REPUBLIKA.CO.ID, YOGYAKARTA -- Keputusan Mahkamah Konstitusi (MK) yang menolak permohonan judicial review (pengkajian ulang) dari Yusril Ihza Mahendra mendapat tanggapan Wiranto. Ketua Umum DPP Partai Hanura tersebut menyayangkan dan menilai hal itu memasung hak politik partai dan terutama masyarakat.
"Keputusan MK itu juga bertentangan dengan UUD pasal 6 ayat 2. Dalam ayat itu disebutkan, capres dan cawapres diusulkan oleh parpol atau gabungan parpol sebelum pemilu dilaksanakan," jelas Wiranto saat berada di pesawat dari Jakarta menuju Yogyakarta, Jumat (21/3).
Ia menambahkan, sesuai ketentuan UUD tersebut, setiap partai politik yang lolos atau ikut pemilu otomatis bisa mengajukan capres dan cawapres. Tak ada embel-embel, kata Wiranto, partai harus mendapat suara sekian persen dan lolos presidential threshold.

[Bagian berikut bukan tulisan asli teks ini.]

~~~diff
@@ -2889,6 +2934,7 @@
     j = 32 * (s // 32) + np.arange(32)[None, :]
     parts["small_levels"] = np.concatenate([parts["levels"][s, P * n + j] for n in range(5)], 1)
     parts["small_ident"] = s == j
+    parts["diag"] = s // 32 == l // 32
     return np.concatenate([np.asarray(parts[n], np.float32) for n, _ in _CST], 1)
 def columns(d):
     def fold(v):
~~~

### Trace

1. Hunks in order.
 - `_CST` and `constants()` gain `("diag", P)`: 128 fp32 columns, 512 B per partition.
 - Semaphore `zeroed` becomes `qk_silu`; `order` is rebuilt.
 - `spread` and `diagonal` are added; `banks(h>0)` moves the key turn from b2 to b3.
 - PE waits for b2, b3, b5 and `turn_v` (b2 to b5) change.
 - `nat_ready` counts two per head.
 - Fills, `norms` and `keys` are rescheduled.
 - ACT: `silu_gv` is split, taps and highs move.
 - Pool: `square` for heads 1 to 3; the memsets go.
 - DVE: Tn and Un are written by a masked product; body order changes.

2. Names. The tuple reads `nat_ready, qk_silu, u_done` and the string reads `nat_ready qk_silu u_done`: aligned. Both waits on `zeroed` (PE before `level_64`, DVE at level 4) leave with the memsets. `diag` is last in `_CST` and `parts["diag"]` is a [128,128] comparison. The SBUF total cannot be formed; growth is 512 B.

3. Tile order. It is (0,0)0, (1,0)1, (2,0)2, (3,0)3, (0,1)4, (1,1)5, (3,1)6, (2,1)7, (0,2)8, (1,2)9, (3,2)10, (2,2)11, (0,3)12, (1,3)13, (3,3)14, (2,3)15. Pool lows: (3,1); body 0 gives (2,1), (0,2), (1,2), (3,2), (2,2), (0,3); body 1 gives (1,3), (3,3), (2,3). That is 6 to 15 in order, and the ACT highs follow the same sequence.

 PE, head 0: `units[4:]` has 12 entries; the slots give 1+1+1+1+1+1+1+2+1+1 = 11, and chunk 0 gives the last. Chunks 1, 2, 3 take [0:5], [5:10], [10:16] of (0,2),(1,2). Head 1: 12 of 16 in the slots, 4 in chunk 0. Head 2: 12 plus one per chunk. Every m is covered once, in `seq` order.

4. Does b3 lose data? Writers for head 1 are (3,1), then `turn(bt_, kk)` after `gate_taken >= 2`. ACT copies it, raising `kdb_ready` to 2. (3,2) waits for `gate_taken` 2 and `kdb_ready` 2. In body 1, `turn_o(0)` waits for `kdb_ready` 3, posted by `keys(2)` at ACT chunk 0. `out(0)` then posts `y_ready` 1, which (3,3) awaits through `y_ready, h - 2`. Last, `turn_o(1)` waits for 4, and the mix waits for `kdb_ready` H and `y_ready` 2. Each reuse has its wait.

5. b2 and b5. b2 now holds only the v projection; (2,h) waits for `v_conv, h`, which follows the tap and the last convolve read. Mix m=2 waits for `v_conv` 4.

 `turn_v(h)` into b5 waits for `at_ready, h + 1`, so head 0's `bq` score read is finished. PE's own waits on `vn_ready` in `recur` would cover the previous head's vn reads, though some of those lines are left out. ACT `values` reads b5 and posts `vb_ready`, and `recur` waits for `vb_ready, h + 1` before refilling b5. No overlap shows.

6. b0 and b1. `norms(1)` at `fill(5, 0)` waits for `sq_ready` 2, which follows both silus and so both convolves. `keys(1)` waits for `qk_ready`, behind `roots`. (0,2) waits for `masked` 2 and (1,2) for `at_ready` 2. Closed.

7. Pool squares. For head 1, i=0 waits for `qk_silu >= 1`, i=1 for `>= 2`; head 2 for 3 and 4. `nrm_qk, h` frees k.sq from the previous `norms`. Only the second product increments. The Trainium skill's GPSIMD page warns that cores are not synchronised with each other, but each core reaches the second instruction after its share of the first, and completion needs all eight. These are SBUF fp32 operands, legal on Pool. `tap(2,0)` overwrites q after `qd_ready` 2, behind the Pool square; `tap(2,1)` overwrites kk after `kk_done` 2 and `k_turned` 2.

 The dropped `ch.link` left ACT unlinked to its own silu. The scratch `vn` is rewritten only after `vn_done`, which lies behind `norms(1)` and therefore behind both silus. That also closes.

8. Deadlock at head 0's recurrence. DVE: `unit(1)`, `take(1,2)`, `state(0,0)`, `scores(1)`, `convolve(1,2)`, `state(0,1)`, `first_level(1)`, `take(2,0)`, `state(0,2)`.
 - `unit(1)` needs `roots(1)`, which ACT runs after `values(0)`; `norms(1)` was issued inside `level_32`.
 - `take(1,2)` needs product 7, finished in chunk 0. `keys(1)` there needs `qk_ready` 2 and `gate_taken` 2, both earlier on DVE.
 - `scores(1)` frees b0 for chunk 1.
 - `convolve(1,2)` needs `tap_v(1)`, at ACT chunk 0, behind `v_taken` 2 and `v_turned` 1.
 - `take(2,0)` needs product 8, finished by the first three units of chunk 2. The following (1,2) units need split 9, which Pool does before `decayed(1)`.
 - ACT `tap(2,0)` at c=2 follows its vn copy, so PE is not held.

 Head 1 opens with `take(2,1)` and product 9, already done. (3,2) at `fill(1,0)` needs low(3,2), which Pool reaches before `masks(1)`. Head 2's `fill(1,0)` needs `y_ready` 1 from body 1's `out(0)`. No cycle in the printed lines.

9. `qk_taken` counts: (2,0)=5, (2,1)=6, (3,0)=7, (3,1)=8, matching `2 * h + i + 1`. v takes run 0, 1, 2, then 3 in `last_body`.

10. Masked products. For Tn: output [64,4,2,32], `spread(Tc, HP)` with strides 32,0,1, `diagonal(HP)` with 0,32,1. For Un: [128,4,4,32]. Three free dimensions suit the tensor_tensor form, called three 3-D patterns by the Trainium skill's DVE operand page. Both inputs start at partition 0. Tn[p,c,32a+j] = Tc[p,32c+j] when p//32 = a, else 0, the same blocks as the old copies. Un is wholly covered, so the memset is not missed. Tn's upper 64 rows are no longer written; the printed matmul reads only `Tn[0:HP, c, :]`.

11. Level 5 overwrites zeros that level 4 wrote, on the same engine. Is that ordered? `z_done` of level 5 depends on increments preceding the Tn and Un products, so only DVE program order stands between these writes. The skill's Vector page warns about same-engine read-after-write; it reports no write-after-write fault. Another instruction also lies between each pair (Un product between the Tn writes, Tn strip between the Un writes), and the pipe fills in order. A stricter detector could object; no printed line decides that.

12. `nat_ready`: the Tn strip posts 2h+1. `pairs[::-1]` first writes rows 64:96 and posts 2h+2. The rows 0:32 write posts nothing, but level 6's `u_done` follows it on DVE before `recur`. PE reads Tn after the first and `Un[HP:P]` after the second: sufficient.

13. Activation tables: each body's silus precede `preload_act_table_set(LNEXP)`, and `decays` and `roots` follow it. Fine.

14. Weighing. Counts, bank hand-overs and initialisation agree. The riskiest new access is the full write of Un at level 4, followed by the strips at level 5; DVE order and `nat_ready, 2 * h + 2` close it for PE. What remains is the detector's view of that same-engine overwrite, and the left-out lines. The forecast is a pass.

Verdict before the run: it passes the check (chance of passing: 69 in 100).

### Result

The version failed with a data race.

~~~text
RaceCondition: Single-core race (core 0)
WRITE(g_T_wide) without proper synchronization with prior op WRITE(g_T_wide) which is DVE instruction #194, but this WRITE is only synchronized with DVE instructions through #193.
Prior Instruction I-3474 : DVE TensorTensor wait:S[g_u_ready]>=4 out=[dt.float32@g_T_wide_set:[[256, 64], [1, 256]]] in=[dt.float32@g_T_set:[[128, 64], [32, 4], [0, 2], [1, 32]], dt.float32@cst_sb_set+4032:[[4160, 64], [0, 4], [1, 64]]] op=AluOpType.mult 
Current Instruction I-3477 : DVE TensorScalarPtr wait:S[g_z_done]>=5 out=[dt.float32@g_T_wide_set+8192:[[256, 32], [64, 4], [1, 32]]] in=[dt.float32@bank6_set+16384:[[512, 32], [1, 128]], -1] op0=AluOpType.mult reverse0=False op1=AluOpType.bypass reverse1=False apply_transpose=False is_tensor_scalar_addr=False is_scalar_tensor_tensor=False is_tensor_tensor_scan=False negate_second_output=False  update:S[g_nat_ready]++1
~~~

Dalam pandangan Wiranto, keputusan MK itu merupakan pemaksaan kehendak. Ini sekaligus juga menutup keinginan rakyat untuk mendapatkan calon presiden yang potensial.
"Calon-calon presiden yang terbaik dan memiliki kompetensi memadai akan terhambat untuk bisa ikut kompetisi. Hal itu berarti pula masyarakat tak mendapat keadilan," kilahnya.
Bagi Hanura, papar Wiranto, hal itu tak menjadi masalah. Memang tidak mudang untuk bisa mendapatkan angka presidential threshold yang mencapai 20 persen.
"Bukan tak mungkin angka 20 persen itu bisa kami capai. Kami akan bekerja lebih keras untuk mendapatkan hal itu," ujarnya dalam siaran persnya yang diterima ROL.
Hanura akan terus melakukan gerakan dengan berpegang teguh pada hati nurani. Ini dimaksudkan agar nilai-nilai kebaikan dan kebenaranlah yang menjadi pegangan masyarakat dan kader Hanura.
Ia yakin masyarakat atau rakyat menginginkan perubahan. Perubahan itu, jelasnya, hanya akan datang dari pemimpin yang berkuallitas dan mumpuni.
"Kami sudah siap sejak Juli 2013 dengan menetapkan Wiranto dan Hary Tanoesoedibjo sebagai capres dan cawapres," kata dia. Karena itu, Hanura bertekad untuk terus mengusung pasangan ini dalam setiap kesempatan berkampanye.